====== Source information ======

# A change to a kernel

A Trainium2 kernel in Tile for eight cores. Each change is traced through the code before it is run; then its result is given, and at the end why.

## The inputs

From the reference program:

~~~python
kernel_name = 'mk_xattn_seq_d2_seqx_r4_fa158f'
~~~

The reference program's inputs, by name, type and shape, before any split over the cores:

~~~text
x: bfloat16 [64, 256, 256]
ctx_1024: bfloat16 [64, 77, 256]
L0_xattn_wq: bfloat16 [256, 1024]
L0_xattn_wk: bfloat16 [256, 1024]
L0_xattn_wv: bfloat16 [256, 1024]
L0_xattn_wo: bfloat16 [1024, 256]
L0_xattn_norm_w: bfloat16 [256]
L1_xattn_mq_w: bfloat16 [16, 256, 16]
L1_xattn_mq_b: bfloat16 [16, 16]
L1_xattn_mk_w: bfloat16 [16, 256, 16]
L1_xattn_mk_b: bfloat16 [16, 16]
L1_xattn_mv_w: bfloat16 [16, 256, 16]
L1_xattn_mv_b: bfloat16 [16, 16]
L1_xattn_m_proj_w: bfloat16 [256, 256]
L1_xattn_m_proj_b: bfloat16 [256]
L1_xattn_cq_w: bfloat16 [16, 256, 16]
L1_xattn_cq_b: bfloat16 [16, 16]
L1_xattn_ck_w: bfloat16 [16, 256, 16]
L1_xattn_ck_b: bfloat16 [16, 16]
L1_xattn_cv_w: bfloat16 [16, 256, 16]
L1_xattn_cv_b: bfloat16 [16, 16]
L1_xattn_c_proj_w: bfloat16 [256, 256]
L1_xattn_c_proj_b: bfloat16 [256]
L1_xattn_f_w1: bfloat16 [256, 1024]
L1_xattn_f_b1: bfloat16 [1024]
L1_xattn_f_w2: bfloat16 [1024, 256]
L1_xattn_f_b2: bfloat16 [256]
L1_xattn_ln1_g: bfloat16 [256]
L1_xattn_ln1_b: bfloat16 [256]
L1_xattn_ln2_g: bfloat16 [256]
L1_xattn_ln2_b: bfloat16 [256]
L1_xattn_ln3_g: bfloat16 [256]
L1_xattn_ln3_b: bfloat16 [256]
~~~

======
====== Source information ======

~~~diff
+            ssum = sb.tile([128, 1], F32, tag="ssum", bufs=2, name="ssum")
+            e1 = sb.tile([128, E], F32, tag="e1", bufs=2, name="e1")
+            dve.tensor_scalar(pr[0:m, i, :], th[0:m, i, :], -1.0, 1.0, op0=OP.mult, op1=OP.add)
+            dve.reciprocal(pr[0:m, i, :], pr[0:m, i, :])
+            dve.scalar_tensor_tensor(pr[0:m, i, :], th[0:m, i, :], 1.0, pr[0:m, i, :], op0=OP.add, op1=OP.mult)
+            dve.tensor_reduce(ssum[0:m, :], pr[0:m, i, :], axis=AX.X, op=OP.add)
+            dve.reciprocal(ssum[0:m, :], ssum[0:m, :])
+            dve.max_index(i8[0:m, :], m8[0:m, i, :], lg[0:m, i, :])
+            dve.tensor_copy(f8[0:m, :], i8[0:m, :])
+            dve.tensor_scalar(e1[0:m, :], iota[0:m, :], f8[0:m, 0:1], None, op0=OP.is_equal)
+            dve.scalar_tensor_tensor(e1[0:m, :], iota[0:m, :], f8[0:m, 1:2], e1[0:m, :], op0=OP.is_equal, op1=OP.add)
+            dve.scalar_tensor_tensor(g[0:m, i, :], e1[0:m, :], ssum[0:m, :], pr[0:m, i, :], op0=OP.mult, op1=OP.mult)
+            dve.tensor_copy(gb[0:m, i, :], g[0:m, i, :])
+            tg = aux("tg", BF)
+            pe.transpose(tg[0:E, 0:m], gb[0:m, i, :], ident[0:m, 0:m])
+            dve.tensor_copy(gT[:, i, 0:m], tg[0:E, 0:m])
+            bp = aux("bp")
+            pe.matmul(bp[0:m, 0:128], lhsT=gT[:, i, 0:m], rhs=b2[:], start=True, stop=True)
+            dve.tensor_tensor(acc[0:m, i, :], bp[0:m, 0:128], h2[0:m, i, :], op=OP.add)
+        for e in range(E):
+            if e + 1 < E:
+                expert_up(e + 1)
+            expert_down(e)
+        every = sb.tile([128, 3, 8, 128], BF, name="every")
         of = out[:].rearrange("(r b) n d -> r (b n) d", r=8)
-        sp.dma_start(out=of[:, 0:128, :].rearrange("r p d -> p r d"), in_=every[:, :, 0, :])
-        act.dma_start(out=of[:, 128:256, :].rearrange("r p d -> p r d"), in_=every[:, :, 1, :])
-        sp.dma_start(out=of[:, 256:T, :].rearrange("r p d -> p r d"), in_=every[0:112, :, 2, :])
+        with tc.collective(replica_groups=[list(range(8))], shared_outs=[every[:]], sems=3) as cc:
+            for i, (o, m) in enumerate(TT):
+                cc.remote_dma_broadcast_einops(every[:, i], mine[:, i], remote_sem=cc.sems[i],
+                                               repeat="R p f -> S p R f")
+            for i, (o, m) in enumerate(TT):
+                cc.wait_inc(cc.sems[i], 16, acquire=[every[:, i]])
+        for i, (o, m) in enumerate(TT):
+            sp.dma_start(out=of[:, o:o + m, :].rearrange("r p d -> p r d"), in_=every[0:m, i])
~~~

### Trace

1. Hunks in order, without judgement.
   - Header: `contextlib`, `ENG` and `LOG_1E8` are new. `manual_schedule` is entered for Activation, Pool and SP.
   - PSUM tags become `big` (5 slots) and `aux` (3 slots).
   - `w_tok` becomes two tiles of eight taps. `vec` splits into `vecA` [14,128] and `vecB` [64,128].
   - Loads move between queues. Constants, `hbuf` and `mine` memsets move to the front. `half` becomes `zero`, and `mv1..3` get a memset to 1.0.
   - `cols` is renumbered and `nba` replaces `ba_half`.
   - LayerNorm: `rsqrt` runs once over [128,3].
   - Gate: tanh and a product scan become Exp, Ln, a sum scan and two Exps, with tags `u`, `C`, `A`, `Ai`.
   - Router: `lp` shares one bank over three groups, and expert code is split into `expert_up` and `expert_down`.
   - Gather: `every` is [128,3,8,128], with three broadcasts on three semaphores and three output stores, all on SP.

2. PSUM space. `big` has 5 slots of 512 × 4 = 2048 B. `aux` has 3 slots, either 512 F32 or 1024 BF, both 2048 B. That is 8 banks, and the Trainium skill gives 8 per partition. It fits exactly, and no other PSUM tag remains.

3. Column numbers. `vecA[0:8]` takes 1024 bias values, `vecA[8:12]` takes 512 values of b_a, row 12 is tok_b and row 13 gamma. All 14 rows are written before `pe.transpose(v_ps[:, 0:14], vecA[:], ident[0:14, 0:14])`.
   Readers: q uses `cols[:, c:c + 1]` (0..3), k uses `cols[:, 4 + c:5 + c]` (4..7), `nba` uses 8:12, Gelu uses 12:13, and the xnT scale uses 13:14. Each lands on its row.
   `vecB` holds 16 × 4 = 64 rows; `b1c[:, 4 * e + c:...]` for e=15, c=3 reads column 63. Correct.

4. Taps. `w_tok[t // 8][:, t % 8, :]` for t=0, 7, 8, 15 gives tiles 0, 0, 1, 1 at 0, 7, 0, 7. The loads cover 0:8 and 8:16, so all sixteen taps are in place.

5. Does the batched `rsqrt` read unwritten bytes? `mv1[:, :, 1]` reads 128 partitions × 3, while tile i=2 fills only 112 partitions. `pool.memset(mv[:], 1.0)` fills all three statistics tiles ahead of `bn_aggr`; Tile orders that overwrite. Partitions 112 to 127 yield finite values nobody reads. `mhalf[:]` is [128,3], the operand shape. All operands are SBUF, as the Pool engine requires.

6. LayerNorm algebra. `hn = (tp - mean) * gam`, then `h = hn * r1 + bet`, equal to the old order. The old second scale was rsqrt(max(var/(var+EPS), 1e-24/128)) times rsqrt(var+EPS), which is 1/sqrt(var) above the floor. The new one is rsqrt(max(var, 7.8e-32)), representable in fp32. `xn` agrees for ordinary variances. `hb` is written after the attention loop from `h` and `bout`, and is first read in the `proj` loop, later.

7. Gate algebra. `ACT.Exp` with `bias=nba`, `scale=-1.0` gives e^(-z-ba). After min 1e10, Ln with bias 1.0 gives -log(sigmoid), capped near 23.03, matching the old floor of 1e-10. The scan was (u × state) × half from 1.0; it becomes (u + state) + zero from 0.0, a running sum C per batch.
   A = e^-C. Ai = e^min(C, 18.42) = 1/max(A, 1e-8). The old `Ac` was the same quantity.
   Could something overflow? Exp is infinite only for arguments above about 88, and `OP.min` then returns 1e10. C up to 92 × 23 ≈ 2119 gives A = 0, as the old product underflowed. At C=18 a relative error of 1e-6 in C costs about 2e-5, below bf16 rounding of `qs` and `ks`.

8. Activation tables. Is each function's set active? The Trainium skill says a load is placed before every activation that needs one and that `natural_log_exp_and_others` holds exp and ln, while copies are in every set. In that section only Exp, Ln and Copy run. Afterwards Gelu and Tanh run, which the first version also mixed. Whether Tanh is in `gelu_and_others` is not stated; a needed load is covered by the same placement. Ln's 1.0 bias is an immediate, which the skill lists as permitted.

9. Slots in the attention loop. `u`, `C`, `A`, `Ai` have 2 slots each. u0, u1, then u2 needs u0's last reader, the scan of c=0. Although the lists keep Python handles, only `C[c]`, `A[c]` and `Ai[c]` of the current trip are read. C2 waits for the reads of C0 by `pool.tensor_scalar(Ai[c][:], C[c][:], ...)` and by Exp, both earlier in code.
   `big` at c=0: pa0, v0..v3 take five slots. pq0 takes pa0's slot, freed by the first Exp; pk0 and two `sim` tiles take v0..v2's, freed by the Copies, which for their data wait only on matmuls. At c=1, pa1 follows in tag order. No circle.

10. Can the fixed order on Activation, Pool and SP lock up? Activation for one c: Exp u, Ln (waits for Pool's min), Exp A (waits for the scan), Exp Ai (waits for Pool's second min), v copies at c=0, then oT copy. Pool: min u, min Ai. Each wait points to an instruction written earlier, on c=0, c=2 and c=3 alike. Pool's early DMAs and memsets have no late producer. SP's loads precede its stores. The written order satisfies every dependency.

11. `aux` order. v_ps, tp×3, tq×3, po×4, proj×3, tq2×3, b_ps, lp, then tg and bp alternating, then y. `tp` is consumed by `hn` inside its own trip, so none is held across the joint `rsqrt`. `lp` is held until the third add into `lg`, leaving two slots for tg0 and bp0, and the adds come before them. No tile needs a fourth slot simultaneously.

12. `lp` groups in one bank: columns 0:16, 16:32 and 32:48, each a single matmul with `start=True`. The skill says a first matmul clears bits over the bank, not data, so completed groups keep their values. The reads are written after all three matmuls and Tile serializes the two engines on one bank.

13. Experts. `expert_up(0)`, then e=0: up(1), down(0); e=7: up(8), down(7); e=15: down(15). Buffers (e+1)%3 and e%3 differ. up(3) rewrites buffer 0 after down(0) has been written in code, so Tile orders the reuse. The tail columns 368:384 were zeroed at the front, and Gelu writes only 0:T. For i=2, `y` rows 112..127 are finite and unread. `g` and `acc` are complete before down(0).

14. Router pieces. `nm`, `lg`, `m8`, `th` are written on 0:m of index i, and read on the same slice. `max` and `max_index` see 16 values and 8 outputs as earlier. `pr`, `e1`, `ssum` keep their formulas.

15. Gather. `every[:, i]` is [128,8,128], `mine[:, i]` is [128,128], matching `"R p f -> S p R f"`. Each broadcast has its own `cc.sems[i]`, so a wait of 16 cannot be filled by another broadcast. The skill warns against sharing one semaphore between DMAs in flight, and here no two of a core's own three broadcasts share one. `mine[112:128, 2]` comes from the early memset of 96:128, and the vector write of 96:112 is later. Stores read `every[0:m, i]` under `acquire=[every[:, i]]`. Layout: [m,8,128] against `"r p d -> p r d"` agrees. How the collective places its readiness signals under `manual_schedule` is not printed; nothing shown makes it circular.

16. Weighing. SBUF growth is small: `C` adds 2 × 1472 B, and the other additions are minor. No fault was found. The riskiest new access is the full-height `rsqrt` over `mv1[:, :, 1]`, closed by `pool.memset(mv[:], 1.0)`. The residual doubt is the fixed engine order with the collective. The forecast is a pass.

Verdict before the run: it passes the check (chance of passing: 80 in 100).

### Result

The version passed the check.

======

Search the data for the string "Router". List each line that has it.

* [Solution below]:
   - Router: `lp` shares one bank over three groups, and expert code is split into `expert_up` and `expert_down`.
14. Router pieces. `nm`, `lg`, `m8`, `th` are written on 0:m of index i, and read on the same slice. `max` and `max_index` see 16 values and 8 outputs as earlier. `pr`, `e1`, `ssum` keep their formulas.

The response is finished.